PEMEX Y LA CORRUPCIÓN

*El abuso general rebasó límites que, a poco menos de 81 años de la expropiación petrolera, ha superado los mejores tiempos del gangsterismo en Estados Unidos

*Jesús Silva Herzog, en su “Historia de la expropiación de las empresas petroleras”, aseguró que el relato sería muy severo para quienes celebraron el Convenio Petrolero, contrario al interés de la nación”

*En las nóminas de Pemex se incluyeron salarios y prestaciones altísimas, algunas jamás devengadas; En 1958 la Subdirección General se dividió en tres subdirecciones especializadas y en seis gerencias.
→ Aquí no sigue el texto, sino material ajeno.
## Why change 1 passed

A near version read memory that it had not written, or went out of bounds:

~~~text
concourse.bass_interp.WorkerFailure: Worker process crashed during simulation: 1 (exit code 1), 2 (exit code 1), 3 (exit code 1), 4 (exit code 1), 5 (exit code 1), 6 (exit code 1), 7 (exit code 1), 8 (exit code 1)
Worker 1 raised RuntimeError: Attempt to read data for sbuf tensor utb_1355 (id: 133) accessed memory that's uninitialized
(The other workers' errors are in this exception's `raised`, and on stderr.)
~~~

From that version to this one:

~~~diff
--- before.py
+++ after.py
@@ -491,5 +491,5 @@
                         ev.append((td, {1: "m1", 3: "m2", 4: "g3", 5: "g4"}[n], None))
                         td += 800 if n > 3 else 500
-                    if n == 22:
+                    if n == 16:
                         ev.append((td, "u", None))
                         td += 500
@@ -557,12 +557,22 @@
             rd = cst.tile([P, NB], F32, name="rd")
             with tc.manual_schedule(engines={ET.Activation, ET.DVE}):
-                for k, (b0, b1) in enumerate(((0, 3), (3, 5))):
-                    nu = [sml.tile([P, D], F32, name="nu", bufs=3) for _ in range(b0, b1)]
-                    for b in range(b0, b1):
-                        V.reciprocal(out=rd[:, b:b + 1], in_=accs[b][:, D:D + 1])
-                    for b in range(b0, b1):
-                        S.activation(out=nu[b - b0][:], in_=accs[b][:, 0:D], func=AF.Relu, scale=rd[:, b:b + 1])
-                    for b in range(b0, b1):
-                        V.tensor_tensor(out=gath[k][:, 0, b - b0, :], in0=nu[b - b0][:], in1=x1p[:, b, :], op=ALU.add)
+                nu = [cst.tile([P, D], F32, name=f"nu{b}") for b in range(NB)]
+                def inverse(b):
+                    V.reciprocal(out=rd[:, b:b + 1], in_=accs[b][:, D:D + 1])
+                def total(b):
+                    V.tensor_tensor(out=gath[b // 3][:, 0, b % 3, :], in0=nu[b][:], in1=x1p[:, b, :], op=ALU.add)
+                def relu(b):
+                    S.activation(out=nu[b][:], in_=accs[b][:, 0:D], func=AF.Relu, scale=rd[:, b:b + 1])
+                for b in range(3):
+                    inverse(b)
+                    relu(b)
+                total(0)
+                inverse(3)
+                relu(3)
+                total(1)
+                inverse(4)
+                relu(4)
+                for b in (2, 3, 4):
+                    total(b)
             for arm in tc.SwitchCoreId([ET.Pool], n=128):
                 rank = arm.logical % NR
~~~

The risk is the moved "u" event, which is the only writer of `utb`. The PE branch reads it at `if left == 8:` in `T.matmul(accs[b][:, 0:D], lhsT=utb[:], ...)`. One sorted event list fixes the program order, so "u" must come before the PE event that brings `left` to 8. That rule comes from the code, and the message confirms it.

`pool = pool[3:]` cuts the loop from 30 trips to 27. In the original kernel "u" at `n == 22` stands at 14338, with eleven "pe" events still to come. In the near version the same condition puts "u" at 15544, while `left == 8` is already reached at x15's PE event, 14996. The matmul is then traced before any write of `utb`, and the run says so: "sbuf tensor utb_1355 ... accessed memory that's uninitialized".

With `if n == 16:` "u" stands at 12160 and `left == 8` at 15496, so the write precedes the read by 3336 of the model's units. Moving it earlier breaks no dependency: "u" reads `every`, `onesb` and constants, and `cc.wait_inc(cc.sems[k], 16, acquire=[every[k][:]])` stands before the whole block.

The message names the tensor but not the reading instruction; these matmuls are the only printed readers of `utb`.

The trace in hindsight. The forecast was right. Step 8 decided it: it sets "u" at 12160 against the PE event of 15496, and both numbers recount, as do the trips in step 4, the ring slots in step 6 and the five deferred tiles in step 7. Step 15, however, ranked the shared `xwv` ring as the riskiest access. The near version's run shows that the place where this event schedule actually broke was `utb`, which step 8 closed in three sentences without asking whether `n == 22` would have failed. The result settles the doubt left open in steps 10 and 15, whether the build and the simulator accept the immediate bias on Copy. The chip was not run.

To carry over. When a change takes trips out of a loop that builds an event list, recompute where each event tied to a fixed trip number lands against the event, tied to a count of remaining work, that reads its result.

Sol Quintana Roo/Sol Yucatán/La Opinión de México
(Primera de cuatro partes)

Ciudad de México.- Si la corrupción en Petróleos Mexicanos se hubiera combatido al estilo Singapur, funcionarios, líderes, trabajadores, empleados, proveedores y clientes, aparte sus cómplices en la alta burocracia, habrían sido fusilados sin titubeo alguno.

Como ni remotamente se hizo, el abuso general rebasó límites que, a poco menos de 81 años de la expropiación petrolera, ha superado los mejores tiempos del gangsterismo en Estados Unidos.

Pocos sabíamos que gran parte de las indemnizaciones que México se obligó a entregar, por ejemplo, a las empresas petroleras afectadas, entre ellas “El Águila”, “Standard Oil” y grupo “Sinclair”, en realidad fueron a parar a manos de funcionarios mexicanos que, sabedores de las negociaciones previas, adquirieron baratas las acciones y con el convenio principal se enriquecieron al recibir pagos obligados y exagerados con altos intereses desde 1938.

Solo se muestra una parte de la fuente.